=== Extracted records ===
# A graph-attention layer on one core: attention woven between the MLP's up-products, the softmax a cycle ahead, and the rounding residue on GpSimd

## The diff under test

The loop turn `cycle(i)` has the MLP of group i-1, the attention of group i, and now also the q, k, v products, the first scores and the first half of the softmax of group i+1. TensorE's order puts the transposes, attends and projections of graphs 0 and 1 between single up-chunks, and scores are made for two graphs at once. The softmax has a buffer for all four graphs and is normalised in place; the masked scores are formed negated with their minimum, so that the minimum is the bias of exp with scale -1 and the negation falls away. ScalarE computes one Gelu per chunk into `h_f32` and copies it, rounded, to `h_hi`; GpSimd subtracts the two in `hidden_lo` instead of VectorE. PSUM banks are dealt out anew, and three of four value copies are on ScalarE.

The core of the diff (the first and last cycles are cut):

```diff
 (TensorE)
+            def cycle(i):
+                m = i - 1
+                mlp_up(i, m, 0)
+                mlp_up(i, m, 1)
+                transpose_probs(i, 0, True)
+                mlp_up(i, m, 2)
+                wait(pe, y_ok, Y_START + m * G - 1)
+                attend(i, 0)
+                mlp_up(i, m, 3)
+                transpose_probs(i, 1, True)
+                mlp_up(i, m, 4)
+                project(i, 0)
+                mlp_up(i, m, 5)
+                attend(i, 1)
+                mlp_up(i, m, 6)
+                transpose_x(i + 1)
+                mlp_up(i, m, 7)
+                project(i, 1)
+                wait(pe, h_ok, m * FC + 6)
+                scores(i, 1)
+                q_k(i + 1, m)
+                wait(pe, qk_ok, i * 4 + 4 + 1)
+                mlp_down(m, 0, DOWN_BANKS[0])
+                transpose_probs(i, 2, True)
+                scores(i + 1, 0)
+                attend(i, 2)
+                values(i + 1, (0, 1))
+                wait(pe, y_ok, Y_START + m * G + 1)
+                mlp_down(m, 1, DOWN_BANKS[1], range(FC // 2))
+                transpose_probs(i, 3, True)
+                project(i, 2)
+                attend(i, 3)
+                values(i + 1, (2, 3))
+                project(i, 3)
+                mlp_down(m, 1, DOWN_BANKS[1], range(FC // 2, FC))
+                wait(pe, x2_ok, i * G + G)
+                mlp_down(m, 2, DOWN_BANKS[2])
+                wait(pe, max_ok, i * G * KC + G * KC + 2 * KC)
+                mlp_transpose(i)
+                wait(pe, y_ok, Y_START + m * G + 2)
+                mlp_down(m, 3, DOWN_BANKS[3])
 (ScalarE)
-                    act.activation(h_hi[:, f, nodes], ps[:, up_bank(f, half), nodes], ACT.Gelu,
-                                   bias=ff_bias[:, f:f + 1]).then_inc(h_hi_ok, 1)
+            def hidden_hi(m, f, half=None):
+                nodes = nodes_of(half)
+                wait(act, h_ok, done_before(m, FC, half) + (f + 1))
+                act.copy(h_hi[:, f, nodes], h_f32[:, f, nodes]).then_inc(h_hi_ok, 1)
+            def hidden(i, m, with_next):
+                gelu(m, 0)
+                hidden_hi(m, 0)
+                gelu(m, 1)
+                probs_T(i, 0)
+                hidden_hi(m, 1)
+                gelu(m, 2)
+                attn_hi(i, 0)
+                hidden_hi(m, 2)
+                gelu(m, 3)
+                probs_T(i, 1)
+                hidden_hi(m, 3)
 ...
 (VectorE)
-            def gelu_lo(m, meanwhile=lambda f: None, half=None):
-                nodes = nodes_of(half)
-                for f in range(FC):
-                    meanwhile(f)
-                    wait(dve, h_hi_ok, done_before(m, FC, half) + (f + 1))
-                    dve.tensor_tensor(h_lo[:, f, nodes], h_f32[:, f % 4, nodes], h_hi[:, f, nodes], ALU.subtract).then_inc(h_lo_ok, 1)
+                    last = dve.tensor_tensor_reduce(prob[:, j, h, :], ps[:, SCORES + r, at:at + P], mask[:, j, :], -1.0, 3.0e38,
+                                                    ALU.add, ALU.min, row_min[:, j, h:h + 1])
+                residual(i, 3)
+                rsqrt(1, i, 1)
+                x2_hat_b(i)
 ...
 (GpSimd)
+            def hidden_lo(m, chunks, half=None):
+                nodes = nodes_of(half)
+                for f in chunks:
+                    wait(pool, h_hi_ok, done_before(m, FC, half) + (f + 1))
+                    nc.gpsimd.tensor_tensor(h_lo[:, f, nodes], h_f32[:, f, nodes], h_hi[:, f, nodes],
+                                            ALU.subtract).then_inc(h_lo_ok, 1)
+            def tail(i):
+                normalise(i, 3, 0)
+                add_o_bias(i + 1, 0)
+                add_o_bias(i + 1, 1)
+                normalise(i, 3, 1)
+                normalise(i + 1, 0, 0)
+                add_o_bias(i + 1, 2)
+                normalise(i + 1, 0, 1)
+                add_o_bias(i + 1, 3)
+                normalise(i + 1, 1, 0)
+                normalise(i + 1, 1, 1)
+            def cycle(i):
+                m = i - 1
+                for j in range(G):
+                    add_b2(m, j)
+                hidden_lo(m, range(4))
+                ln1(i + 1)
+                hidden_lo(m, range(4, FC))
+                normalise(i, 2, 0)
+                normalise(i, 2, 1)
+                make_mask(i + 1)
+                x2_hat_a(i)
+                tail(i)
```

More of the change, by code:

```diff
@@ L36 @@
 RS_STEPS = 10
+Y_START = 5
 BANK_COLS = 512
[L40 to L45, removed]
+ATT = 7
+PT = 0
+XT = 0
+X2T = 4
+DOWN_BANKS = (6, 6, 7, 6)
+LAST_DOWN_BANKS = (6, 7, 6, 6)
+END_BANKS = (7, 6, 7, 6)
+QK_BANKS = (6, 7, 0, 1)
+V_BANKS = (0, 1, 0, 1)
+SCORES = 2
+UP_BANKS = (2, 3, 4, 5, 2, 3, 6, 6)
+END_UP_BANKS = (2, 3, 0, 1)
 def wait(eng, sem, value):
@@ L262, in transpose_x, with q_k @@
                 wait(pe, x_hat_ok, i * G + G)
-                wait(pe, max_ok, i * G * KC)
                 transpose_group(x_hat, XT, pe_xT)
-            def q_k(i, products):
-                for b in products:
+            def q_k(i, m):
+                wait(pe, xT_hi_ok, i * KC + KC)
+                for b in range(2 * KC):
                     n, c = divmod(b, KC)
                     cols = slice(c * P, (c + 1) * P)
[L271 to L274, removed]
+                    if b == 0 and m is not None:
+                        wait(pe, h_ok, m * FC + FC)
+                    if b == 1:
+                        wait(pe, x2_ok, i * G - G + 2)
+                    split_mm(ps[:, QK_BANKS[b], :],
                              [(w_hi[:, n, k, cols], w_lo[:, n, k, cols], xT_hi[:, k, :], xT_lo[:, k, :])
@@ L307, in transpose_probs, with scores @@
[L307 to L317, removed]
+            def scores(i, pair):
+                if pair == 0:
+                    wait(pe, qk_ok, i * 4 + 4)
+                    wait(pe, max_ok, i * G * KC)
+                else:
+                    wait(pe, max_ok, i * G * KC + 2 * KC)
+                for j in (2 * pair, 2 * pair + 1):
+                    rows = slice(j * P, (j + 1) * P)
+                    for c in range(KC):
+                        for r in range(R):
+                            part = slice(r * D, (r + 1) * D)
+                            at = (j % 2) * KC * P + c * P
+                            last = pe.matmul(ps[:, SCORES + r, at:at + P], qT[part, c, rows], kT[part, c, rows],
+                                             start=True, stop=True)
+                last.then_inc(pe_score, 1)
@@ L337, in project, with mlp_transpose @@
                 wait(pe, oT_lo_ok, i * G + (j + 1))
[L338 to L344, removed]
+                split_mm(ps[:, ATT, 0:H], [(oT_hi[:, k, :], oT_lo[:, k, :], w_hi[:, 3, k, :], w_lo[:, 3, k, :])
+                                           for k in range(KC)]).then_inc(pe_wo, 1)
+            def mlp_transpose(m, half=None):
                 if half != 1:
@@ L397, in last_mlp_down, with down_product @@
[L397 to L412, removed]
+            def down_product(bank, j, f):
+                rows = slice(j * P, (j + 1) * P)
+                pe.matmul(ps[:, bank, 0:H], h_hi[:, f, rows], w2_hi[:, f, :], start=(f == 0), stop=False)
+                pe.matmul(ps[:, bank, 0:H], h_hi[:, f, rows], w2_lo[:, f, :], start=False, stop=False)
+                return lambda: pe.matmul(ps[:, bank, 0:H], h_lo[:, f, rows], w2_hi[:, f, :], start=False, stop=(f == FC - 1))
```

=== To do ===
Only the lines above that include the word "meanwhile" belong in the answer; copy each one.

=== Final answer ===
-            def gelu_lo(m, meanwhile=lambda f: None, half=None):
-                    meanwhile(f)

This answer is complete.